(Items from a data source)
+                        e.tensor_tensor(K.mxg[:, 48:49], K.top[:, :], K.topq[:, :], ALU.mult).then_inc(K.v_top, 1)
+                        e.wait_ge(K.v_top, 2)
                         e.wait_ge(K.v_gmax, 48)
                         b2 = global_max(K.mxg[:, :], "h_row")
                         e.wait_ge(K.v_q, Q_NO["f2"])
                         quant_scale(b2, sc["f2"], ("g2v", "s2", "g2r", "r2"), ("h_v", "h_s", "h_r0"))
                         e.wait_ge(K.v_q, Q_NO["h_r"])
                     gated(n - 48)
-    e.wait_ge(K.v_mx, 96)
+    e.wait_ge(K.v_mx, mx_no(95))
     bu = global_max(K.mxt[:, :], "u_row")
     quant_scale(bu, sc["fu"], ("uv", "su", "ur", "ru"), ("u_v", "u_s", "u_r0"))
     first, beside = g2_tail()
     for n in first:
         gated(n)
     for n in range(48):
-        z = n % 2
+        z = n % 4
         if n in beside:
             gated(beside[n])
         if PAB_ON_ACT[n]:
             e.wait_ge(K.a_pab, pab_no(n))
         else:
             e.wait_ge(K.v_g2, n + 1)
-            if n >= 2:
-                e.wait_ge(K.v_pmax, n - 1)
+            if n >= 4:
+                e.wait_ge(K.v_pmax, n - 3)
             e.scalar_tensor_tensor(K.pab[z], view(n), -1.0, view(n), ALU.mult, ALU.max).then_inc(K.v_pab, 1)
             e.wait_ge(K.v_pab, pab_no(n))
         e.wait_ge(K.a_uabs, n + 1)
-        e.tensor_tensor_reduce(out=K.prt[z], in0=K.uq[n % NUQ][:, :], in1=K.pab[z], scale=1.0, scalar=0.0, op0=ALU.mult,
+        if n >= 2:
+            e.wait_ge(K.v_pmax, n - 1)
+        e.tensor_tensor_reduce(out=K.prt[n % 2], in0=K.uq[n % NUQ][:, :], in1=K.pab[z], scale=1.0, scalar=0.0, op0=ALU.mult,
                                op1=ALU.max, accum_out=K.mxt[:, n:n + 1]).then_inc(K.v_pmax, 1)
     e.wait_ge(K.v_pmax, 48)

---

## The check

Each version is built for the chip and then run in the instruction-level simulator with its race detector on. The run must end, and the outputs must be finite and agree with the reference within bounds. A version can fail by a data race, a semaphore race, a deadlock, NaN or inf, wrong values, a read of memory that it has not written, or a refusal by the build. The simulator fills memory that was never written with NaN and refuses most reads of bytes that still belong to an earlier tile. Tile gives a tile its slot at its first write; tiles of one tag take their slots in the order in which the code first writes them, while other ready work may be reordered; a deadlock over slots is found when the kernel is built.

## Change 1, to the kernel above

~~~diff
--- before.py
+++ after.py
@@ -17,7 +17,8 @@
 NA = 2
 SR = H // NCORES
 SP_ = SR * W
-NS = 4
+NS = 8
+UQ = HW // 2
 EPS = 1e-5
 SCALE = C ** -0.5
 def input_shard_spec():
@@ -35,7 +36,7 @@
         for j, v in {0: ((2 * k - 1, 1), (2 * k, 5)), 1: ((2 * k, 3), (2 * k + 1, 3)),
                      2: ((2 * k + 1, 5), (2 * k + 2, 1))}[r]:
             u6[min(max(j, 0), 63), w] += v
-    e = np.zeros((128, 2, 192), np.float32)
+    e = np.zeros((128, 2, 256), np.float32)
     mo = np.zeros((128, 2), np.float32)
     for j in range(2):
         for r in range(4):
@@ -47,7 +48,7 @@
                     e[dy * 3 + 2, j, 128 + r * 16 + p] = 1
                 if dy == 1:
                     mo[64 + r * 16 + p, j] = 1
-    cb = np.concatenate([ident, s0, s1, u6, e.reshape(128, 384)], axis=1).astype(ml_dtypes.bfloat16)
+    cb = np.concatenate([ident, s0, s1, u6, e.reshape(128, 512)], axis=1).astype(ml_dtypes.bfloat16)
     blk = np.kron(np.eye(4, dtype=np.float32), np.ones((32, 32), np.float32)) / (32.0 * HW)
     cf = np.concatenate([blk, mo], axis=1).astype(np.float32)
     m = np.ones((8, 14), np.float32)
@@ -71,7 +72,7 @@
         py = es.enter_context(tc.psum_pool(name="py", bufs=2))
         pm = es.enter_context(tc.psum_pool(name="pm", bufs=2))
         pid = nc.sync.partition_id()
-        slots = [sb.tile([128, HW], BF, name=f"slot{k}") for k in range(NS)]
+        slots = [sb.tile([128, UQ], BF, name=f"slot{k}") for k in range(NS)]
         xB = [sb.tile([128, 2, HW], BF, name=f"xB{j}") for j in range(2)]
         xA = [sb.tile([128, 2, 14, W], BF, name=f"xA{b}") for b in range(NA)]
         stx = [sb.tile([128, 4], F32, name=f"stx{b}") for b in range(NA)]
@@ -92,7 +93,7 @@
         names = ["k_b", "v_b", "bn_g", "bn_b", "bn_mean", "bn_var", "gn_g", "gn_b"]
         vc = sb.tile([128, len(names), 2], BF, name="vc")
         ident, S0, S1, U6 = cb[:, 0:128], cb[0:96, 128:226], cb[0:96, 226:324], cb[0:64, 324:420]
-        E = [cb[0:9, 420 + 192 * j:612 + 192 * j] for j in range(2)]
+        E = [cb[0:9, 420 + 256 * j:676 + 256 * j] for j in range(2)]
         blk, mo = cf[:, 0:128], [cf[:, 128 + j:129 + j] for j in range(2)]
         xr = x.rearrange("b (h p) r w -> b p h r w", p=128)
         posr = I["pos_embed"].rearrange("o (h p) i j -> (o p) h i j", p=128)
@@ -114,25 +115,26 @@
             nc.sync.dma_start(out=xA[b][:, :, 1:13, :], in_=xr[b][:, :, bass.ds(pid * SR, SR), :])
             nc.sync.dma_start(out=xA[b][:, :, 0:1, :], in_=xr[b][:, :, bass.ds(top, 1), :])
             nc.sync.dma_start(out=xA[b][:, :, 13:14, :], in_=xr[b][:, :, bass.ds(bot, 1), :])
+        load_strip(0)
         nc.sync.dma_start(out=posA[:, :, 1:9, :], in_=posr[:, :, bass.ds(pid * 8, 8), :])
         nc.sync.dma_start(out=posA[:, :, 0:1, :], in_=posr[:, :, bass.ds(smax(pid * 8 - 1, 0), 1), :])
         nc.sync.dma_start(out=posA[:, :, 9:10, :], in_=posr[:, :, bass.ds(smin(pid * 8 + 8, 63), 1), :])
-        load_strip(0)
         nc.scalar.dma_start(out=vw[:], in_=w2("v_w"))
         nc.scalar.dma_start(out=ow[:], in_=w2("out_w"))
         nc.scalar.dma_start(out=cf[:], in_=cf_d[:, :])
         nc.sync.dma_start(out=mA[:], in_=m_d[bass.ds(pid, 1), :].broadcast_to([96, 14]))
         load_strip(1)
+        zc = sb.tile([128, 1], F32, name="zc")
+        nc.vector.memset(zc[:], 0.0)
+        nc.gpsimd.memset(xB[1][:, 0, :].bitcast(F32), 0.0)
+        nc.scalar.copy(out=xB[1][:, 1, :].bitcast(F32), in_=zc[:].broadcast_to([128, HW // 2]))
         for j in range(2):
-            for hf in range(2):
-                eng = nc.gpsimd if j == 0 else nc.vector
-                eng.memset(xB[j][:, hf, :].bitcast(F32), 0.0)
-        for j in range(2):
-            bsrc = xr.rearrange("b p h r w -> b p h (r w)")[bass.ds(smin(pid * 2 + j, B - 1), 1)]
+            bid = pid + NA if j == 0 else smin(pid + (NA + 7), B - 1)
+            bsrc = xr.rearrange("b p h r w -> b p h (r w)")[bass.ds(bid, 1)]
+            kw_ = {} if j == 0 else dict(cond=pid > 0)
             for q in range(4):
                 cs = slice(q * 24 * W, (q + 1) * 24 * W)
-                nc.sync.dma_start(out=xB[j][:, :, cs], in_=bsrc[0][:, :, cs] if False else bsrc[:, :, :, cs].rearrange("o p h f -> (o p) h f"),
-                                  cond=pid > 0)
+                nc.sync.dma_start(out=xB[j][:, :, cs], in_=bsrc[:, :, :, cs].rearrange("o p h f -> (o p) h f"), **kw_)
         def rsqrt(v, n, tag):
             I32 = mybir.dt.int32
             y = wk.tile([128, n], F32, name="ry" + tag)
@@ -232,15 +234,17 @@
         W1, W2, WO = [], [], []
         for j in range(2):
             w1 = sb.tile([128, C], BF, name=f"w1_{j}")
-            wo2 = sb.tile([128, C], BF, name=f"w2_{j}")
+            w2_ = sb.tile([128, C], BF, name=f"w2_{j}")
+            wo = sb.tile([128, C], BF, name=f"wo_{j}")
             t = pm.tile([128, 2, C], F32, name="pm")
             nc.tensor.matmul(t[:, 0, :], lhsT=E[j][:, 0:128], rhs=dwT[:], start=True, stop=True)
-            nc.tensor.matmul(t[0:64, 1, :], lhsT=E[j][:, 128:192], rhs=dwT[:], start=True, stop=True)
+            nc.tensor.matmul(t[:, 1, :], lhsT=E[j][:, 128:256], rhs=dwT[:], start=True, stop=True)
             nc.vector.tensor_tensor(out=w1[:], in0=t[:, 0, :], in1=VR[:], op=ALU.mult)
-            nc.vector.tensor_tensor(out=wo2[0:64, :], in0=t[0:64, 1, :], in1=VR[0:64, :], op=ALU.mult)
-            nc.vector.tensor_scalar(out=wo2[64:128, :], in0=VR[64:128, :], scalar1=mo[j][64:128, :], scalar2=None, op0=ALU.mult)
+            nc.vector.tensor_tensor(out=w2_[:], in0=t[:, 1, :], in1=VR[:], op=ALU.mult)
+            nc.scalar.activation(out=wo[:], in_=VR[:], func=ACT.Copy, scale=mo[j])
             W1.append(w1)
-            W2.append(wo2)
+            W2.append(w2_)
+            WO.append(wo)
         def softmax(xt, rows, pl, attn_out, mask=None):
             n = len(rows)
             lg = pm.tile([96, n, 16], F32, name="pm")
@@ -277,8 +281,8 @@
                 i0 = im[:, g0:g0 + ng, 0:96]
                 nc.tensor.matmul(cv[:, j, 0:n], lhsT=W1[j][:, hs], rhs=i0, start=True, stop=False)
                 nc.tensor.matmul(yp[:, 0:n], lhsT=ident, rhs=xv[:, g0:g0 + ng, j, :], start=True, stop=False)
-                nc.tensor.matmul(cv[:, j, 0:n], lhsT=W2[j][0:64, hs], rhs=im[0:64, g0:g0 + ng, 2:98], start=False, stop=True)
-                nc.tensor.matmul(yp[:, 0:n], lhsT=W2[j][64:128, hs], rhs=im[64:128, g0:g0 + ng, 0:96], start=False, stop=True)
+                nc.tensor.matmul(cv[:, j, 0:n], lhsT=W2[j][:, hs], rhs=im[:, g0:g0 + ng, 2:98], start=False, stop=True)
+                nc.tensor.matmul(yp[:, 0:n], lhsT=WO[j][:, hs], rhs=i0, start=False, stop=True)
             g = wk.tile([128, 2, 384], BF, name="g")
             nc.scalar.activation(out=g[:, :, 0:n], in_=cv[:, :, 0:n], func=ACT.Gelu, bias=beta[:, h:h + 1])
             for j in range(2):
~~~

Assigned task
Above are the records; repeat exactly the lines from the one holding "0:128], rhs=dwT[:], start=True, stop=True)" down to the one holding "0, :], in1=VR[:], op=ALU.mult)", end lines included.

Response below
             nc.tensor.matmul(t[:, 0, :], lhsT=E[j][:, 0:128], rhs=dwT[:], start=True, stop=True)
-            nc.tensor.matmul(t[0:64, 1, :], lhsT=E[j][:, 128:192], rhs=dwT[:], start=True, stop=True)
+            nc.tensor.matmul(t[:, 1, :], lhsT=E[j][:, 128:256], rhs=dwT[:], start=True, stop=True)
             nc.vector.tensor_tensor(out=w1[:], in0=t[:, 0, :], in1=VR[:], op=ALU.mult)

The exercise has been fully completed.